▶ Required work:
Give back only the lines in the records below from the one with "7. The lag changes" to the one with "8. Main chain: scores(k)", both inclusive, word for word.

▶ Data for analysis:
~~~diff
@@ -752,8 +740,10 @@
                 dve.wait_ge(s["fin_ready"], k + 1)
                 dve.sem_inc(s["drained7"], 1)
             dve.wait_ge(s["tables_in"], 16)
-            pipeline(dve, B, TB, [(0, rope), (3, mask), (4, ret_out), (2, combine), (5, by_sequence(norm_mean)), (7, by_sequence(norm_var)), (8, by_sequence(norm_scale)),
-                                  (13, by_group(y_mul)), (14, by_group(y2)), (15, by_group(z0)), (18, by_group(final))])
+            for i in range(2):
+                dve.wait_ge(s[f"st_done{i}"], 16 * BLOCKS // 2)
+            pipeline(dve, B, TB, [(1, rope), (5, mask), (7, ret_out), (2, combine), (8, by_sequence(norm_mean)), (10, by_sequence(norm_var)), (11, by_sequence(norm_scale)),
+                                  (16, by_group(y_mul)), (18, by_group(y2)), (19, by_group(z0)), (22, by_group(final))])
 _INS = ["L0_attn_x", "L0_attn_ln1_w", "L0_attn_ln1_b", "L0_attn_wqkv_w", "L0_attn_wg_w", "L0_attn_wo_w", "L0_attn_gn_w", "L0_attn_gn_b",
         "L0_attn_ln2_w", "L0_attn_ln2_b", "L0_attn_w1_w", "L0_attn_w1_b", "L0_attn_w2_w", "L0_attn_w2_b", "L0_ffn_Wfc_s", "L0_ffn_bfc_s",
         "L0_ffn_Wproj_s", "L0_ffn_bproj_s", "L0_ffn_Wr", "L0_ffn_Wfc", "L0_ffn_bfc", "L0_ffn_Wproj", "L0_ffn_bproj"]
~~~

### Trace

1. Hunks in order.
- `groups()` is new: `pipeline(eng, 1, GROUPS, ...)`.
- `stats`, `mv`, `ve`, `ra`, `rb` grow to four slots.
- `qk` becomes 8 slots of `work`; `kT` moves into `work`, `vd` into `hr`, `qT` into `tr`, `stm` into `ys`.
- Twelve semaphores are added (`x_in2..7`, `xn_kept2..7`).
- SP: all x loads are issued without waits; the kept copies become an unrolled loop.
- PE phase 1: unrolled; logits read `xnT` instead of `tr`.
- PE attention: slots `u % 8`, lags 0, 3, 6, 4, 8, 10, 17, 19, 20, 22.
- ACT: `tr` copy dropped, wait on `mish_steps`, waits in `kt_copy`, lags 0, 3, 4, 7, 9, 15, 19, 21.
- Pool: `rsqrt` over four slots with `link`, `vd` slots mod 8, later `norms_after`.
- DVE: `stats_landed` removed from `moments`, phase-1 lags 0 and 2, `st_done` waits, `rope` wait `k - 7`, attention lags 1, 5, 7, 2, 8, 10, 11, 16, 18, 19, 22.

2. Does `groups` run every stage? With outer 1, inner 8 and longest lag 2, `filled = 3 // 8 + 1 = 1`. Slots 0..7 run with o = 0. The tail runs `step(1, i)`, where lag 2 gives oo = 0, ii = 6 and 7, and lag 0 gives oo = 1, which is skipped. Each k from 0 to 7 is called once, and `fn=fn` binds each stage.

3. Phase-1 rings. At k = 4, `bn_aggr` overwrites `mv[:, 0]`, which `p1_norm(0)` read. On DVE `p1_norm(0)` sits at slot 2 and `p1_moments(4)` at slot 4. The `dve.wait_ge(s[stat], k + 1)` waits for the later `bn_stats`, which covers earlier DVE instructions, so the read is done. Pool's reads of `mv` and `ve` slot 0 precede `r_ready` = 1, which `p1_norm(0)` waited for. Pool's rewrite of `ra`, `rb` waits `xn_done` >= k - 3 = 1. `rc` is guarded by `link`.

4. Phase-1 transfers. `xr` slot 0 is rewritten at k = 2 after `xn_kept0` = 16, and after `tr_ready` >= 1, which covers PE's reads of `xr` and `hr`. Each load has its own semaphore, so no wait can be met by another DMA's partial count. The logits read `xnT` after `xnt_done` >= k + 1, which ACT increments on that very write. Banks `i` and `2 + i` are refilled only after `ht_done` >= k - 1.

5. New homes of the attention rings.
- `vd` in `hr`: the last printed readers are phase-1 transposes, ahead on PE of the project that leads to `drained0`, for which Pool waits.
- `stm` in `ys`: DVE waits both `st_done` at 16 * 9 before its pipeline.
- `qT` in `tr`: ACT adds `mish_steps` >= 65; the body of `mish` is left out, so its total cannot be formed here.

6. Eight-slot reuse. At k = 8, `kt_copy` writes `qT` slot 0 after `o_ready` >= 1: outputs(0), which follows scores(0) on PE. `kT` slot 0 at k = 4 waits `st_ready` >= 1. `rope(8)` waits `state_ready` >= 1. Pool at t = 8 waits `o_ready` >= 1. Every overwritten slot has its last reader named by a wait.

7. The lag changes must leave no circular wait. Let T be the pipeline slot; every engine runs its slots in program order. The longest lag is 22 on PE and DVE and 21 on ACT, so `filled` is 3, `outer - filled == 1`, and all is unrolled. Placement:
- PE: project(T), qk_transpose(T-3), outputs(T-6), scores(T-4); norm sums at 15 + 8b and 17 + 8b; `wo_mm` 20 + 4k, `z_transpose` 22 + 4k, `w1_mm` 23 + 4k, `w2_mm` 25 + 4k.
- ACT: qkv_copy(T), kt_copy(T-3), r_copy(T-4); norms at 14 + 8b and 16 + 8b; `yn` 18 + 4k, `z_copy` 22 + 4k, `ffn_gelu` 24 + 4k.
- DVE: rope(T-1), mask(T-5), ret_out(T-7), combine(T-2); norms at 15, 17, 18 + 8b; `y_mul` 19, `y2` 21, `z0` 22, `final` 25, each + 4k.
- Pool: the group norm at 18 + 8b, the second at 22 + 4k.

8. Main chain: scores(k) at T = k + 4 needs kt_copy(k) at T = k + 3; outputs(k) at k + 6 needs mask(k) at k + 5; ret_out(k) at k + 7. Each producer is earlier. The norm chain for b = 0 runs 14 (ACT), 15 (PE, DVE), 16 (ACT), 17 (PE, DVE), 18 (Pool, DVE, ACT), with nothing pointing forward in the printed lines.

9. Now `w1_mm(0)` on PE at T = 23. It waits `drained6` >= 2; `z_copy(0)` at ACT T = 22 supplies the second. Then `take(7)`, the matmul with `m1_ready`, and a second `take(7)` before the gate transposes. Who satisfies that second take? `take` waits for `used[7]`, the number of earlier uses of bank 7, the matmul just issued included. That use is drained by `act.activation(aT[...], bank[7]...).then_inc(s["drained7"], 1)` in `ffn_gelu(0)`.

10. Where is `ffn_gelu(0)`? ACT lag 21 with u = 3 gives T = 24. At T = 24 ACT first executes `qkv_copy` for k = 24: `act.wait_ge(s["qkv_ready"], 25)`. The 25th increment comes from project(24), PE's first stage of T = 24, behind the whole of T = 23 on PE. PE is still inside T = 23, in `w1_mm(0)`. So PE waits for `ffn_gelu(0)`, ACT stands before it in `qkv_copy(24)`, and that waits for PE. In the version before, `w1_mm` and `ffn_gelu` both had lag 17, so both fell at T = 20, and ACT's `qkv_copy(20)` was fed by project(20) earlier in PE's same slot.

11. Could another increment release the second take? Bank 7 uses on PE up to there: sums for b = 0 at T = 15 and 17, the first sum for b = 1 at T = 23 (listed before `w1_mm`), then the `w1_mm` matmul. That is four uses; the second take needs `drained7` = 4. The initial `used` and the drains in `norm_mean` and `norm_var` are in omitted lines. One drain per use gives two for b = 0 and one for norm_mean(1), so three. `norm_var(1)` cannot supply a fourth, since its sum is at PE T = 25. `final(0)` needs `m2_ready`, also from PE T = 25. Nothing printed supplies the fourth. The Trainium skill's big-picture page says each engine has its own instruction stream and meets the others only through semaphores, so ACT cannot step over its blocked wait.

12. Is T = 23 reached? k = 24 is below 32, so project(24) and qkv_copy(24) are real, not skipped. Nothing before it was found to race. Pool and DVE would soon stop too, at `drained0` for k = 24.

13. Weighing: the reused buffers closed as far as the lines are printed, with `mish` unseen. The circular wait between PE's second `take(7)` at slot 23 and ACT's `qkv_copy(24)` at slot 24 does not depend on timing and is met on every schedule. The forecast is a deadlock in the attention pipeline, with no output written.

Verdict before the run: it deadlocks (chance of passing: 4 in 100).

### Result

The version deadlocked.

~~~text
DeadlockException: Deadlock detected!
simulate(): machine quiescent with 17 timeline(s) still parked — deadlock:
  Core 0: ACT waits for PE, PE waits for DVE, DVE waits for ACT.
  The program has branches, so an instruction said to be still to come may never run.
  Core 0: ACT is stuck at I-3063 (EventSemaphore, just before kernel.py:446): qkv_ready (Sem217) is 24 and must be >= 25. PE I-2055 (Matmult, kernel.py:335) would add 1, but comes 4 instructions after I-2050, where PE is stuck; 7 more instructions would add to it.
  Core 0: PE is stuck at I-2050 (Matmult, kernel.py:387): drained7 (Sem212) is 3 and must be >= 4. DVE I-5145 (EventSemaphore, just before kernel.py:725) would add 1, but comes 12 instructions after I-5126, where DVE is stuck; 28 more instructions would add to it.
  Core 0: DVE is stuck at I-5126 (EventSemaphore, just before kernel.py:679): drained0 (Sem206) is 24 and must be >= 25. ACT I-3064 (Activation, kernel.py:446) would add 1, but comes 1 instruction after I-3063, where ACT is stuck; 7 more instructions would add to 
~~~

▶ Expected answer:
7. The lag changes must leave no circular wait. Let T be the pipeline slot; every engine runs its slots in program order. The longest lag is 22 on PE and DVE and 21 on ACT, so `filled` is 3, `outer - filled == 1`, and all is unrolled. Placement:
- PE: project(T), qk_transpose(T-3), outputs(T-6), scores(T-4); norm sums at 15 + 8b and 17 + 8b; `wo_mm` 20 + 4k, `z_transpose` 22 + 4k, `w1_mm` 23 + 4k, `w2_mm` 25 + 4k.
- ACT: qkv_copy(T), kt_copy(T-3), r_copy(T-4); norms at 14 + 8b and 16 + 8b; `yn` 18 + 4k, `z_copy` 22 + 4k, `ffn_gelu` 24 + 4k.
- DVE: rope(T-1), mask(T-5), ret_out(T-7), combine(T-2); norms at 15, 17, 18 + 8b; `y_mul` 19, `y2` 21, `z0` 22, `final` 25, each + 4k.
- Pool: the group norm at 18 + 8b, the second at 22 + 4k.

8. Main chain: scores(k) at T = k + 4 needs kt_copy(k) at T = k + 3; outputs(k) at k + 6 needs mask(k) at k + 5; ret_out(k) at k + 7. Each producer is earlier. The norm chain for b = 0 runs 14 (ACT), 15 (PE, DVE), 16 (ACT), 17 (PE, DVE), 18 (Pool, DVE, ACT), with nothing pointing forward in the printed lines.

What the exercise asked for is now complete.